Have you ever said that God is your Father? If you answered, “Yes,” you are fortunate to be alive. Jesus said the same thing, and He got the death sentence. Shortly after assuming His role as Messiah, Jesus clashed with the Jewish religious leadership. He shocked people by what He did and said. For the most part, the religious leaders could tolerate Him. But their patience run out when, in their view, Jesus started to break the Sabbath. He did this mostly by healing the sick on the Sabbath. This alone provided the leadership enough justification to stone Him.
As the Jews soon found out, Jesus wasn’t done yet. In today’s passage we learn that the Jews sought all the more to kill Jesus. What was His crime this time? He “said that God was His Father, making Himself equal with God.” Jesus had crossed lines for which the Jewish leadership thought He deserved to die. But when He openly called God His Father, that was, in the mind of the Jews, the height of blasphemy. Jesus wasn’t just making a generic claim. No, He claimed to have come directly from the Father. At this point, the authorities needed no more evidence. The question was no longer if Jesus had to die; it was a question of when He had to die.

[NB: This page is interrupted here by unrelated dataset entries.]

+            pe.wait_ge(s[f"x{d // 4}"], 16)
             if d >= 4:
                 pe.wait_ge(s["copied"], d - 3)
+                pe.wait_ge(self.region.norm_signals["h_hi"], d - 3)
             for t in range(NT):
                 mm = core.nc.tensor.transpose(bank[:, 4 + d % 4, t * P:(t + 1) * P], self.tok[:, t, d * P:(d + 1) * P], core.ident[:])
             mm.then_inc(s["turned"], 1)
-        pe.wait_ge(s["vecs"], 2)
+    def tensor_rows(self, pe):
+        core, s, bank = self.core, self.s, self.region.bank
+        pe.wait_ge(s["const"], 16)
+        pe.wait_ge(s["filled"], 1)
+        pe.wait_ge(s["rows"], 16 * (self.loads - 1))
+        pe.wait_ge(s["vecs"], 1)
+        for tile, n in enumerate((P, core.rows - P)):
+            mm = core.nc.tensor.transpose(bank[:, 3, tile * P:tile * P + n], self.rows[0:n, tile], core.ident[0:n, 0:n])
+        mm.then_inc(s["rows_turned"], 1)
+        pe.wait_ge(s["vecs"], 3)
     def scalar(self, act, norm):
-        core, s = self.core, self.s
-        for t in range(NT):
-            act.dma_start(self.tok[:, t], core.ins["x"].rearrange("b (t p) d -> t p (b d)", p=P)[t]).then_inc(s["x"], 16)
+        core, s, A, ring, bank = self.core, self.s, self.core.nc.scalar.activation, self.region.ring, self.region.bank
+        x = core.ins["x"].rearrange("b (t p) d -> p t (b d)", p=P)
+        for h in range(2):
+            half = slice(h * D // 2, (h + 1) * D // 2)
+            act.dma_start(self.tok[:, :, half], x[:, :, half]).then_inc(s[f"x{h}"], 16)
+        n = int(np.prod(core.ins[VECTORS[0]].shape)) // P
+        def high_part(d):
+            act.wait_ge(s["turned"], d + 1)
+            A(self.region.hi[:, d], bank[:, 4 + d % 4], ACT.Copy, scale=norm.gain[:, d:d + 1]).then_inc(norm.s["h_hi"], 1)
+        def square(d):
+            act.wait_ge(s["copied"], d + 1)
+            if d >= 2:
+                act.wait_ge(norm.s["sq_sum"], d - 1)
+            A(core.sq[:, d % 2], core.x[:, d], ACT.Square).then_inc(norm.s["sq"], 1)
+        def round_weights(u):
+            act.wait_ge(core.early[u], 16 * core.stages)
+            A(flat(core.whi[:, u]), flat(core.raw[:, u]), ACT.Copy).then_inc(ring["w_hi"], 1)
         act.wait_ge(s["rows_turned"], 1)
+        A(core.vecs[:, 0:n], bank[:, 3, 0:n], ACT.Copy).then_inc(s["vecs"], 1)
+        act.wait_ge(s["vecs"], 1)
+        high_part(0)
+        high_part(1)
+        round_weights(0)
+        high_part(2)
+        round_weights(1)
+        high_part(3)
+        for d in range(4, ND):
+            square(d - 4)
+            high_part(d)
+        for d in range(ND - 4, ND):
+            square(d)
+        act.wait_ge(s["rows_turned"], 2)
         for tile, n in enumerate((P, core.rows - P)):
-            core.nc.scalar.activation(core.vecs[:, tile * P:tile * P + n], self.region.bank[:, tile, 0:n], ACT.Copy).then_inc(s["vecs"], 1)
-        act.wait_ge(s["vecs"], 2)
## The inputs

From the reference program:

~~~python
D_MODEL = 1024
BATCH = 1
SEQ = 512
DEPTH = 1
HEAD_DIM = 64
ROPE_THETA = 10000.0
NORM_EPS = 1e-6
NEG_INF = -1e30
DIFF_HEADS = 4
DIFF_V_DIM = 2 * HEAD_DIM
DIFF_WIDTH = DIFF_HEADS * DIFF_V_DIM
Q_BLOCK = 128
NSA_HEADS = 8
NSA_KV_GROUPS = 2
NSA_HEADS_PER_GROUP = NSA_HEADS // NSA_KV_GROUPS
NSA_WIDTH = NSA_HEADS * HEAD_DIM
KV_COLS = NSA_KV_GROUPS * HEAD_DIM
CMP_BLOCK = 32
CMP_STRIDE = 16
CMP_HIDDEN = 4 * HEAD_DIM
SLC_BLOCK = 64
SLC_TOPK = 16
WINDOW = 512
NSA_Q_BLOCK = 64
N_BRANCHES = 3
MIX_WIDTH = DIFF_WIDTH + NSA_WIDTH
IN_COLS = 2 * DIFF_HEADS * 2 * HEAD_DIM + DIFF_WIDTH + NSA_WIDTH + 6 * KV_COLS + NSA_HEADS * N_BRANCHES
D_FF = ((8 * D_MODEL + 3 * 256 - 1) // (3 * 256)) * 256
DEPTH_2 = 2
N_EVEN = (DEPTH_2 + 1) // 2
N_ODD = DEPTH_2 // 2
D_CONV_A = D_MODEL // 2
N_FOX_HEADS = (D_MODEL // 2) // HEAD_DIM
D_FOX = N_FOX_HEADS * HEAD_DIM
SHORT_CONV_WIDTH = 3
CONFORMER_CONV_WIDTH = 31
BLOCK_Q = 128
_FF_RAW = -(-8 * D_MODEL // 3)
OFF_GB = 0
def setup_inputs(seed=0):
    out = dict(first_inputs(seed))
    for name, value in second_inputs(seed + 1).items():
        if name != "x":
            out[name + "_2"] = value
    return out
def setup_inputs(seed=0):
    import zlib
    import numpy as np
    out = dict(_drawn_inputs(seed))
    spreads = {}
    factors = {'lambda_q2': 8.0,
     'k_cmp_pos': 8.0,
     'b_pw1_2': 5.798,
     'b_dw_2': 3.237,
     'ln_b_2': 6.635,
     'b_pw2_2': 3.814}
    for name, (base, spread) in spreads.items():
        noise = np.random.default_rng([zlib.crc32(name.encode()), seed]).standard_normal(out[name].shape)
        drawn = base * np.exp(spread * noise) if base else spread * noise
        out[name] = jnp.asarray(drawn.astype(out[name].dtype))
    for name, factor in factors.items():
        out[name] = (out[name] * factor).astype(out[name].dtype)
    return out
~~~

Claiming God is your Father, probably, is the single most stunning claim anyone can make. Why? Because, as the Jews rightly discerned, it is tantamount to claiming equality with God. In some religions, this is considered blasphemy. The logic is: If God has a Son, then the said Son shares the nature of the Father. It further implies the existence (at least to the Jews) of more than one God. For people who believed in an absolute monotheism, Jesus’ claim was not only unacceptable, it was an affront on the holiness of YHWH.
After His arrest, Jesus stood trial and appeared before the High Priest. Here is part of what transpired: “Then they all said, ‘Are you then the Son of God?’ So He said to them, ‘You rightly say that I am.’ And they said, ‘What further testimony do we need? For we have heard it ourselves from His own mouth’” (Luke 22:70-71). Jesus didn’t have to say the words, “I am God.” All He had to do was to say, “I am the Son of God.” And the trial, for all practical purposes, was over.
For various reasons, we don’t realize the weight of calling God our Father. If you want to know its weight, remember that it got Jesus the death sentence. He paid a heavy price for just calling God His Father. We, too, get to call God our Father, the difference being that we don’t get killed for that.
Next time you invoke God as your Father, show some reverence. Pause and ponder for a moment on the weight of what you are saying. This may very well revolutionize your Christian walk, as it should.
Blessing: May the Father grant you a spirit of wisdom and of revelation in the knowledge of Him (Eph 1:17). Amen.